July 7, 2011

0 Seven Tips for Visiting the Republic of Ireland

1.  Have a car.  Unless you want to stay in Dublin, or bus (coach) between major cities and tourist sites, a car will come in very handy.  If you do rent a car- drive on the left!!

2. Do your site-planning ahead of time.  Ireland's historic sites don't seem to be as well organized as England or Scotland's, so be sure you know your site's hours and days open.  One thing we found out halfway through our trip was that many of the sites we saw were Heritage Ireland sites.  Sadly, the first three Heritage Ireland sites we saw had no markings of being such, so we didn't know to get a membership and save some money.  One other thing we found out by chance was that Heritage Ireland sites were free on Wednesdays for the summer.  Luckily, we were already planning a couple of them that day!

3. Ask for help, suggestions, etc.  The Irish are a friendly people, and happy to show off their country.  Feel free to ask for restaurant recommendations, sites to see, or tips for...

4. Festivals!! Ireland is rampant with festivals, and there is no better way to experience another country's greatest thrills, celebrations, and events.  We were planning on attending Clonmel Day, which happens to fall during the Junction Festival.  We looked at the plays that were on for the night we were there and asked for recommendations- and saw one of the funniest plays either of us has ever seen, Cheery Wild Production's Love All!

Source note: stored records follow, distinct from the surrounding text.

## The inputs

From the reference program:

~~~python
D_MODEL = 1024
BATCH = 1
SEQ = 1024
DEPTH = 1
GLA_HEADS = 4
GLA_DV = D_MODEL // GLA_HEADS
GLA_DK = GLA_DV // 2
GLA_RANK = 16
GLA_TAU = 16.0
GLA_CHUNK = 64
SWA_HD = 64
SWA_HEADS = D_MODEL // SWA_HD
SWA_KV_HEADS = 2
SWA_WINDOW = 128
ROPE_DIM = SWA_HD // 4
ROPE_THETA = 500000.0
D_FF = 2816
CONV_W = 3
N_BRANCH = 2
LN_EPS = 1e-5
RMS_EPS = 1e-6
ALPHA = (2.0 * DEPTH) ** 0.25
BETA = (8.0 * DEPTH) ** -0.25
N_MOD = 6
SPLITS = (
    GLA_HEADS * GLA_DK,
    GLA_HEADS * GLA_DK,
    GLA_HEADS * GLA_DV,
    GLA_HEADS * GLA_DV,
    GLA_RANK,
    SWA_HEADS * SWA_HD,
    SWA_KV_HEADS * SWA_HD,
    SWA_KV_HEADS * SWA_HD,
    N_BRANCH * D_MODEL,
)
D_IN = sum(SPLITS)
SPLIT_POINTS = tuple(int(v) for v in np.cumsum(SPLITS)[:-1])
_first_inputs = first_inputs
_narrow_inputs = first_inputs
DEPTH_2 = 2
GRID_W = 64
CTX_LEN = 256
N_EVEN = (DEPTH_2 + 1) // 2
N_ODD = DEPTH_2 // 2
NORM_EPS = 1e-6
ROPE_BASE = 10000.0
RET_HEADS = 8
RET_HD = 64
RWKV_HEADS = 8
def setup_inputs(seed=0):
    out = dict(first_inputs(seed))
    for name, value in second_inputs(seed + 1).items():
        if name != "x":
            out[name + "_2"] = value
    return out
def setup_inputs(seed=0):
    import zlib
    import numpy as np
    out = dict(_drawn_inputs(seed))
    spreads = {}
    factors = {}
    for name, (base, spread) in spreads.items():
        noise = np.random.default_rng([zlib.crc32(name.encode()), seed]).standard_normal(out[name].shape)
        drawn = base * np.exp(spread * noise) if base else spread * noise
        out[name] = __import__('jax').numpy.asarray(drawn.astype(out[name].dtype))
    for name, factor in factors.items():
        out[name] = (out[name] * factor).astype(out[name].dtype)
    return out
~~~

5. Be ready to eat!  While Ireland is (very, very) expensive, the food is worth it.  From seafood to Chinese to traditional Irish to Italian, every meal we ate was wonderful.  We ate at a couple of restaurants recommended by our Rough Guide travel book, a few places recommended by our B & B hosts or locals, and many we just stumbled across at hungry moments- and they were ALL great!

6. Do some of the more obvious sites, even if you're feeling "too cool".  Blarney Castle is surprisingly pleasant and well run, and the Waterford factory is a marvel in skill and creativity.  Ring of Kerry and the Dingle Peninsula offer beautiful vistas and coasts as well as charming villages.  While we were disappointed with Bunratty, which our 1000 Places to See Before You Die book lists with Blarney as the best castles in Ireland, we found most of the more well-known sites to be quite pleasing. 

7.  Don't be afraid to venture off the beaten path- while Charleville Castle wasn't open to the public, it does have a beautiful exterior.  Cahir Castle and Jerpoint Abbey are lesser known sites, although not hidden, and there were only 2-4 other people at each site whilst we were there.  Kylemore Abbey is fairly known, but a good ways from any other sites/towns.  Despite this, it's worth the drive, as the roads through Connemara display some of Ireland's greatest landscapes. 

As the little girl on our ferry said "Ireland, YAY!"  Enjoy your trip!